He swung round, and glared into the shaven, aquiline face and wonder-laden eyes of Colonel Holles, who had come up behind the chair whilst the Duke was in conversation with its occupant, and had gradually crept nearer as if drawn by some irresistible attraction.
Amazed, the Duke looked him over from head to toe. Conceiving in this shabby stranger another witness of his humiliation, his anger, seeking a vent, flamed out.
“What’s this?” he rasped. “Do you presume to touch me, sirrah?”
The Colonel, never flinching as another might have done under a tone that was harsh and arrogant as a blow, before eyes that blazed upon him out of that white face, made answer simply:
“I touched you once before, I think, and you suffered it with a better grace. For then it was to serve you that I touched you.”
“Ha! And it will be to remind me of it that you touch me now,” came our fine gentleman’s quick, contemptuous answer.

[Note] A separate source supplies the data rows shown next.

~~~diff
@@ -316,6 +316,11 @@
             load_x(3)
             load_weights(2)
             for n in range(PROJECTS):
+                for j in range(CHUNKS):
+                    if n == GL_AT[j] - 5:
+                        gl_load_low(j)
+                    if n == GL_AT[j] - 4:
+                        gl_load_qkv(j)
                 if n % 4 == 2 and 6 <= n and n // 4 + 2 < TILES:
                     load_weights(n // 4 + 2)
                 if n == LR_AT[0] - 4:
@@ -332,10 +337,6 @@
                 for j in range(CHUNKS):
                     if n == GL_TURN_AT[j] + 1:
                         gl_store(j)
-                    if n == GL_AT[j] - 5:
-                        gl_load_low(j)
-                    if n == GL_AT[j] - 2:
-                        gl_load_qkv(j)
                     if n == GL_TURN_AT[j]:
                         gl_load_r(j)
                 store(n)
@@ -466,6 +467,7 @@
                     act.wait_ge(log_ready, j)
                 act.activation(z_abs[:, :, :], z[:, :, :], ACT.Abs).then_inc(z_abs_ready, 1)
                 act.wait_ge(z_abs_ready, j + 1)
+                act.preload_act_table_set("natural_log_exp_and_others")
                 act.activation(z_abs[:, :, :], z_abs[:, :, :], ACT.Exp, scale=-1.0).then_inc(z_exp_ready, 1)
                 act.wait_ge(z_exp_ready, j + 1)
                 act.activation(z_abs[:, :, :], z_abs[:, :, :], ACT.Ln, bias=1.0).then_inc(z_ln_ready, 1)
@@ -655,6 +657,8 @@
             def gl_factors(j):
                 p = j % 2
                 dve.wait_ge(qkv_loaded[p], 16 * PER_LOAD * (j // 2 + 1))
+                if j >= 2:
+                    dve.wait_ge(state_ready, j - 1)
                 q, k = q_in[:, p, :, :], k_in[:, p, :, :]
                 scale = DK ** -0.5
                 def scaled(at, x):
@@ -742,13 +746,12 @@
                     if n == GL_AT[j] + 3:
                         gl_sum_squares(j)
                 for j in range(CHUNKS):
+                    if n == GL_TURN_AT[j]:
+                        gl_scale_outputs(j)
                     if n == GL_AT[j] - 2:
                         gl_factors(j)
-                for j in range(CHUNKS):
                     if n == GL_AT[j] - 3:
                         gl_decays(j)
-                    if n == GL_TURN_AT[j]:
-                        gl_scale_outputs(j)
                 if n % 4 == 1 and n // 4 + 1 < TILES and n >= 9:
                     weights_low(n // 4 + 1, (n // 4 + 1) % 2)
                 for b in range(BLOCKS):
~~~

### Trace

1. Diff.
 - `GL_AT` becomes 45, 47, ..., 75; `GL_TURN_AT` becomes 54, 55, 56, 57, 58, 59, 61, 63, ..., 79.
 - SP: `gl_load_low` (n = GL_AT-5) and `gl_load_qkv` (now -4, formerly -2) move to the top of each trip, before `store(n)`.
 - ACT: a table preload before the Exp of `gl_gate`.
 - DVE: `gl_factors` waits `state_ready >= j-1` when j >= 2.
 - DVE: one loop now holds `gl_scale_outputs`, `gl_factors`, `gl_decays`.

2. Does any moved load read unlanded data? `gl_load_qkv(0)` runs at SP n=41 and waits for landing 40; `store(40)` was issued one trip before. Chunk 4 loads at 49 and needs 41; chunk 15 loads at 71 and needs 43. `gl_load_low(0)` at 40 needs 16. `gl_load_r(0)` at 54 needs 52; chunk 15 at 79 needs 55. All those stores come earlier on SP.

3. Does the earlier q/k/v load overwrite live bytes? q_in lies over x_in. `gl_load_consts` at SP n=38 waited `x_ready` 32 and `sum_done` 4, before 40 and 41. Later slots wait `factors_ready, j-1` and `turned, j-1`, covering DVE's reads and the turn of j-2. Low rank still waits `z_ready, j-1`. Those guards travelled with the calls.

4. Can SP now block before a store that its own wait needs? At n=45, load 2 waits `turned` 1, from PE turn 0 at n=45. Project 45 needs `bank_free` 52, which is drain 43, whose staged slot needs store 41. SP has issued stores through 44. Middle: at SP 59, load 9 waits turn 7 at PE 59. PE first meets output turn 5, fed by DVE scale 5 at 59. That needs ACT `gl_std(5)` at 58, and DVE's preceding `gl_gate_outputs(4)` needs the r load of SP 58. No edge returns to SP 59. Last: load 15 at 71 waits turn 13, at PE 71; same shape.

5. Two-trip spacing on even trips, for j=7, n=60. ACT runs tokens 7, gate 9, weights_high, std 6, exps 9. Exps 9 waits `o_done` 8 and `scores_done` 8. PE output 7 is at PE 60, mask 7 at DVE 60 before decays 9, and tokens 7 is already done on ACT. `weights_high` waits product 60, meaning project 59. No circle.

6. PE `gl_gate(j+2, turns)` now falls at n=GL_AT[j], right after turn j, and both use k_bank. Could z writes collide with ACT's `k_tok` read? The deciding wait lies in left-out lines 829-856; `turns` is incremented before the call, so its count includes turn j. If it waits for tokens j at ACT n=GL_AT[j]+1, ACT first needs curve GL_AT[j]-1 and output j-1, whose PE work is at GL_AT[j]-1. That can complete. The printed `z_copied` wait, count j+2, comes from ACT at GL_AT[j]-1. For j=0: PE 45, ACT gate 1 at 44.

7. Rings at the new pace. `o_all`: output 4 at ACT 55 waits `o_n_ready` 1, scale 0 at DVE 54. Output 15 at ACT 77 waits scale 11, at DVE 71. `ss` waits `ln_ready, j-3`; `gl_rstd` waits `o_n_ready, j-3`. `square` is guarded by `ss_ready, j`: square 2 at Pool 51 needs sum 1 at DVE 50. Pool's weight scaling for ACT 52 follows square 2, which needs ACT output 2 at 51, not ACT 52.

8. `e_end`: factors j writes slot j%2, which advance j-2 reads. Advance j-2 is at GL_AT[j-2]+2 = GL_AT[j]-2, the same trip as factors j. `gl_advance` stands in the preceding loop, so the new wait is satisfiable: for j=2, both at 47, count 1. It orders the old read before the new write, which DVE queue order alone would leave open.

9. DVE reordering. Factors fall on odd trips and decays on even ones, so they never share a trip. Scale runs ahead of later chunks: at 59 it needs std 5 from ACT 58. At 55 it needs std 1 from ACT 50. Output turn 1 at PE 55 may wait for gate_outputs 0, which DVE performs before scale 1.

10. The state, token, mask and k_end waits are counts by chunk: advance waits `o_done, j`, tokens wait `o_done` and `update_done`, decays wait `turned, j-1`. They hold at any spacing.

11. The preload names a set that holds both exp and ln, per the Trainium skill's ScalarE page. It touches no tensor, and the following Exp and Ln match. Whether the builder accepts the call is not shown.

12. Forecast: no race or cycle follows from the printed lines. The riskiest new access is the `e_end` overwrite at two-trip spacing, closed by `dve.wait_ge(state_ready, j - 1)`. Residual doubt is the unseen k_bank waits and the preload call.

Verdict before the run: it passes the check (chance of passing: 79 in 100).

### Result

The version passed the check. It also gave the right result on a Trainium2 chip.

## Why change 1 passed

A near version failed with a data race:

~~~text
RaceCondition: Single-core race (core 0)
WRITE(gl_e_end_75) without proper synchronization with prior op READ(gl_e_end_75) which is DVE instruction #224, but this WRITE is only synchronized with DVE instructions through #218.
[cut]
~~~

Stricken by the brutality of the words, Holles crimsoned slowly under his tan, what time his steady glance returned the Duke’s contempt with interest. Then, without answering, he swung on his heel to depart.
But there was in this something so odd and so deliberately offensive to one accustomed to be treated ever with the deepest courtesy that it was now the Duke who caught him by the arm in a grip of sudden anger, arresting his departure.
“Sir! A moment!”
They were face to face again, and now the arrogance was entirely on the side of Holles. The Duke’s countenance reflected astonishment and some resentment.